第17章 IdM Kerberos キータブファイルの維持
Kerberos キータブファイルとは何か、および Identity Management (IdM) がそれを使用してサービスが Kerberos で安全に認証できるようにする方法を詳しく説明します。
この情報を使用して、これらの機密ファイルを保護する必要がある理由を理解し、IdM サービス間の通信の問題をトラブルシューティングできます。
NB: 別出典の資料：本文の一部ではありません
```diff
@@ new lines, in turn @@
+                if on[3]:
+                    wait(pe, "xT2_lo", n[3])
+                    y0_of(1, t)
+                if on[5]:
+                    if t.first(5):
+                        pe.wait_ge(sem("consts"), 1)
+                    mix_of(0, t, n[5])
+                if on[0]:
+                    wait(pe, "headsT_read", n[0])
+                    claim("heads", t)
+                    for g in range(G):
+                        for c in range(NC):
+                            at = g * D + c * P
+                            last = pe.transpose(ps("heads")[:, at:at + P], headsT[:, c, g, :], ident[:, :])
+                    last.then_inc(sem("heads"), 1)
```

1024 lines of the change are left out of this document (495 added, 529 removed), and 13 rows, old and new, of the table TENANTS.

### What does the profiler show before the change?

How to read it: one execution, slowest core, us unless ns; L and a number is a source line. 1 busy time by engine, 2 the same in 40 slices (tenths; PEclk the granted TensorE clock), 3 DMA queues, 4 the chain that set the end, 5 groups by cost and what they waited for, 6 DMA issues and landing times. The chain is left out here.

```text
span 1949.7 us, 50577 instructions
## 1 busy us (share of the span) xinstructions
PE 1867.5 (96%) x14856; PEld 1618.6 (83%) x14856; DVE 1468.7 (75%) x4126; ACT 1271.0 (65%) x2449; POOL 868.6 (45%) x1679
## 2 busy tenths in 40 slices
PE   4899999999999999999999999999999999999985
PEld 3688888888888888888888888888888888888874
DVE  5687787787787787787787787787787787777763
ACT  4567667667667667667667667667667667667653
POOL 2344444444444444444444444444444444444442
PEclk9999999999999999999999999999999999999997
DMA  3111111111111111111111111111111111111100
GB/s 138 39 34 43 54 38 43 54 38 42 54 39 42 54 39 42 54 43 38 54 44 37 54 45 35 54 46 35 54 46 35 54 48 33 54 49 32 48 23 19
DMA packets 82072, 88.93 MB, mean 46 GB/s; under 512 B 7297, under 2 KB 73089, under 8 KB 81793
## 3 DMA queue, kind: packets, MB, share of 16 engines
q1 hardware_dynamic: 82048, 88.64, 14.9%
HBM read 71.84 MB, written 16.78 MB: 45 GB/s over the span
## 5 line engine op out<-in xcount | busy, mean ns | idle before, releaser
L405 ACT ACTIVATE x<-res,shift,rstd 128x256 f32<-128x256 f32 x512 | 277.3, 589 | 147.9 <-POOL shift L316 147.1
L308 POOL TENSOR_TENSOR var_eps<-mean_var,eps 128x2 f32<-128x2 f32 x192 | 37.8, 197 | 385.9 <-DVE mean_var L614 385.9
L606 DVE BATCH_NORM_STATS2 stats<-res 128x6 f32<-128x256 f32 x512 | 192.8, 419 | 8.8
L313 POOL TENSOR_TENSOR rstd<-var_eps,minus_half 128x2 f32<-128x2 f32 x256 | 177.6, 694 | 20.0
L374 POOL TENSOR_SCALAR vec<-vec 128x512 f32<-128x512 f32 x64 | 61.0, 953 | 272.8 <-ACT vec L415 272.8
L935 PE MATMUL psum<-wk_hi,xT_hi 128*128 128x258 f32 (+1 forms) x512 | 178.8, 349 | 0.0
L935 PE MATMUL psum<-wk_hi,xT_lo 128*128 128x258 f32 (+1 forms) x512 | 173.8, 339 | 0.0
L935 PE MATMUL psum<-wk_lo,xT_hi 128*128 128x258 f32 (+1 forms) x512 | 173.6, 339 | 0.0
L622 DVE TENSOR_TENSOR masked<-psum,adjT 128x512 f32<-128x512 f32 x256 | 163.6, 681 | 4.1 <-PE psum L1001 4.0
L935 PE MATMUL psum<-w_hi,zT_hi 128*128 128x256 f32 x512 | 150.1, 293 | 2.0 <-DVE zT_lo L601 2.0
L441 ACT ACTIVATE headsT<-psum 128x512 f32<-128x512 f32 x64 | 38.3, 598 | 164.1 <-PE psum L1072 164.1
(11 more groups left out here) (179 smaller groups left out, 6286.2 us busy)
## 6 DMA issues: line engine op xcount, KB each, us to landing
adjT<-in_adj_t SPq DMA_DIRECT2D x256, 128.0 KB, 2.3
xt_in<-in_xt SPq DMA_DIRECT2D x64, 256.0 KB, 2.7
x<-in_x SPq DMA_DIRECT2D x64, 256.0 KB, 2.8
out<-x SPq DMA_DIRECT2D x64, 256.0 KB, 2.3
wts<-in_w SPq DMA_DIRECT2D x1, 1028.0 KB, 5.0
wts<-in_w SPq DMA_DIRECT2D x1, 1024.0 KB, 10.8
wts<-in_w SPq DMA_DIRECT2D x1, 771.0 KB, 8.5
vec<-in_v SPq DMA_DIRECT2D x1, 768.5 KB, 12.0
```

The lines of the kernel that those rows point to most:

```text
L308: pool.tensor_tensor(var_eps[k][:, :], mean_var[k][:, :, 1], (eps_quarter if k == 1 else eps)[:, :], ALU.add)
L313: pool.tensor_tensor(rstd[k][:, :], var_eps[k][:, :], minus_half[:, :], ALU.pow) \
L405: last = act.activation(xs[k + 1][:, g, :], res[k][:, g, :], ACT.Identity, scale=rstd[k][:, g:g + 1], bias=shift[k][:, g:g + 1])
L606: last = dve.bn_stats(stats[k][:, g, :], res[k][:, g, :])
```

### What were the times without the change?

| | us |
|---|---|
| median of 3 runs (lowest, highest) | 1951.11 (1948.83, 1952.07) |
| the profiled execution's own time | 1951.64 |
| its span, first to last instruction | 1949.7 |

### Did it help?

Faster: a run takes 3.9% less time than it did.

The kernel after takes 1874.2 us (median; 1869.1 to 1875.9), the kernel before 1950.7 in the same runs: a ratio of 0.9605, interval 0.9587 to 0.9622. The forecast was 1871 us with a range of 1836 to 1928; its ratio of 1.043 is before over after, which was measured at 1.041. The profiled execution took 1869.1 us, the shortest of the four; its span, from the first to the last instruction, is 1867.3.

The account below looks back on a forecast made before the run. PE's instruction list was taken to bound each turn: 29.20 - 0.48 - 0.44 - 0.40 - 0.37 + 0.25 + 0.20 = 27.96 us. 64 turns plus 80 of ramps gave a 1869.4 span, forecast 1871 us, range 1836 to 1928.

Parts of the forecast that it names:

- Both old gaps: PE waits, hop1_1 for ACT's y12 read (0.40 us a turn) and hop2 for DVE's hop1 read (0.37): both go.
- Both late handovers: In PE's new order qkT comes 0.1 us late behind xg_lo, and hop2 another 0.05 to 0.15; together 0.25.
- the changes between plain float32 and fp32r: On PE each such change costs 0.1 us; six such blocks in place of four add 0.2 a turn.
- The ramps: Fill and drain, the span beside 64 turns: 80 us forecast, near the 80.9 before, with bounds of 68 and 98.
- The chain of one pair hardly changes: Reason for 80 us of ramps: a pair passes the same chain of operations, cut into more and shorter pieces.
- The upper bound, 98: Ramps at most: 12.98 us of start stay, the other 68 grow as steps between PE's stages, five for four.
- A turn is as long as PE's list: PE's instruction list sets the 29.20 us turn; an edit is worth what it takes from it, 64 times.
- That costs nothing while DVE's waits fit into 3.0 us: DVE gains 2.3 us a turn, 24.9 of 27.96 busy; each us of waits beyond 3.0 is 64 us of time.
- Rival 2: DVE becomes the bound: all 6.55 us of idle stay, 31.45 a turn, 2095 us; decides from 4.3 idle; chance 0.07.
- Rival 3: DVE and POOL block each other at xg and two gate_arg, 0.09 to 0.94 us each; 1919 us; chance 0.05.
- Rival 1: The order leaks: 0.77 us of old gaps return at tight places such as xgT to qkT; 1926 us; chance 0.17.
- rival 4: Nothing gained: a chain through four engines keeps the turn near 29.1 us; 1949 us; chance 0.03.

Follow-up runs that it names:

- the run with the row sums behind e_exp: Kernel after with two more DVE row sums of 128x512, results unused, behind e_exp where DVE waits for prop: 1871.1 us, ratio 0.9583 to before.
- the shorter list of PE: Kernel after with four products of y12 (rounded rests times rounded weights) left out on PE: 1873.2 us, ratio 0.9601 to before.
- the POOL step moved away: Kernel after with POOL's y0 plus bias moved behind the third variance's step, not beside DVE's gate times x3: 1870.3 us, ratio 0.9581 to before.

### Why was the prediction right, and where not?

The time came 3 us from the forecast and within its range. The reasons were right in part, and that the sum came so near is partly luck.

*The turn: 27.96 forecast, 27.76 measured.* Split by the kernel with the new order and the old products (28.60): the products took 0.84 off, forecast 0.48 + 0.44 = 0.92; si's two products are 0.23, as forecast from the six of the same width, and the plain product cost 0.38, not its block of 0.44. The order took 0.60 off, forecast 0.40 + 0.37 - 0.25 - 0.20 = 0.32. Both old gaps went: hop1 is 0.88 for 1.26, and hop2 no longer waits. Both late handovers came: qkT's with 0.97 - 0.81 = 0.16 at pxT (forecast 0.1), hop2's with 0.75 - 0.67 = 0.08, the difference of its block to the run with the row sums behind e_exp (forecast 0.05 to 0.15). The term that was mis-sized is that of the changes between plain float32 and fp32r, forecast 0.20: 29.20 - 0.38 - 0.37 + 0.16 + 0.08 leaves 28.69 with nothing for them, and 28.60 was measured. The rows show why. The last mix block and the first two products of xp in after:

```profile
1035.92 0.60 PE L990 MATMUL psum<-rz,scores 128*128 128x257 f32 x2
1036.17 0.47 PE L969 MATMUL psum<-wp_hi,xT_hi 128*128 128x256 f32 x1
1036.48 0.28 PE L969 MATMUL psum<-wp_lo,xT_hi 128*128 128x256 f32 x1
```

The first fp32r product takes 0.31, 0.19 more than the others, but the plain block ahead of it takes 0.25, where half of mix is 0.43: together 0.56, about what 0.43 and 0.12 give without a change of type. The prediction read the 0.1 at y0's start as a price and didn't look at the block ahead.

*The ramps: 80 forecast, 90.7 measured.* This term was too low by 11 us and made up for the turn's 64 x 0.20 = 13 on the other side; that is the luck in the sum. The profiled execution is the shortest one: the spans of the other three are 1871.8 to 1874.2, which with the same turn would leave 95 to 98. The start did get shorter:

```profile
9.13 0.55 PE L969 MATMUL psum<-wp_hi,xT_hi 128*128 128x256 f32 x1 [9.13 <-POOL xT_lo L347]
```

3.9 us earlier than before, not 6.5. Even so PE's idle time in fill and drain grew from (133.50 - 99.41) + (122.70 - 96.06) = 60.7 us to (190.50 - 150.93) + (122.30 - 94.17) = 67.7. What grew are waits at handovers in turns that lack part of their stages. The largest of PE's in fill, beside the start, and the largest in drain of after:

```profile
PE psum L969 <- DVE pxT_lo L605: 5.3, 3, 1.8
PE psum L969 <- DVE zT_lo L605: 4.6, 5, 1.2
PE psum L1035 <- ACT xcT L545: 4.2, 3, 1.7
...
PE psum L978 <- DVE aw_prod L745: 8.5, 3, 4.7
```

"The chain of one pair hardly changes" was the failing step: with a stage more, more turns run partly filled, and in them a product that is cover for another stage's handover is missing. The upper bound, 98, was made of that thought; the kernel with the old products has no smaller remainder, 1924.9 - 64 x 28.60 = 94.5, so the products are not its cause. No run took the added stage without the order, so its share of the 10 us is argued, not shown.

17.1. Identity Management が Kerberos キータブファイルを使用する方法 リンクのコピーリンクがクリップボードにコピーされました!
Kerberos キータブは、Kerberos プリンシパルとそれに対応する暗号化キーを含むファイルです。ホスト、サービス、ユーザー、およびスクリプトは、キータブを使用して、人間の介入を必要とせずに、Kerberos Key Distribution Center (KDC) に対して安全に認証することができます。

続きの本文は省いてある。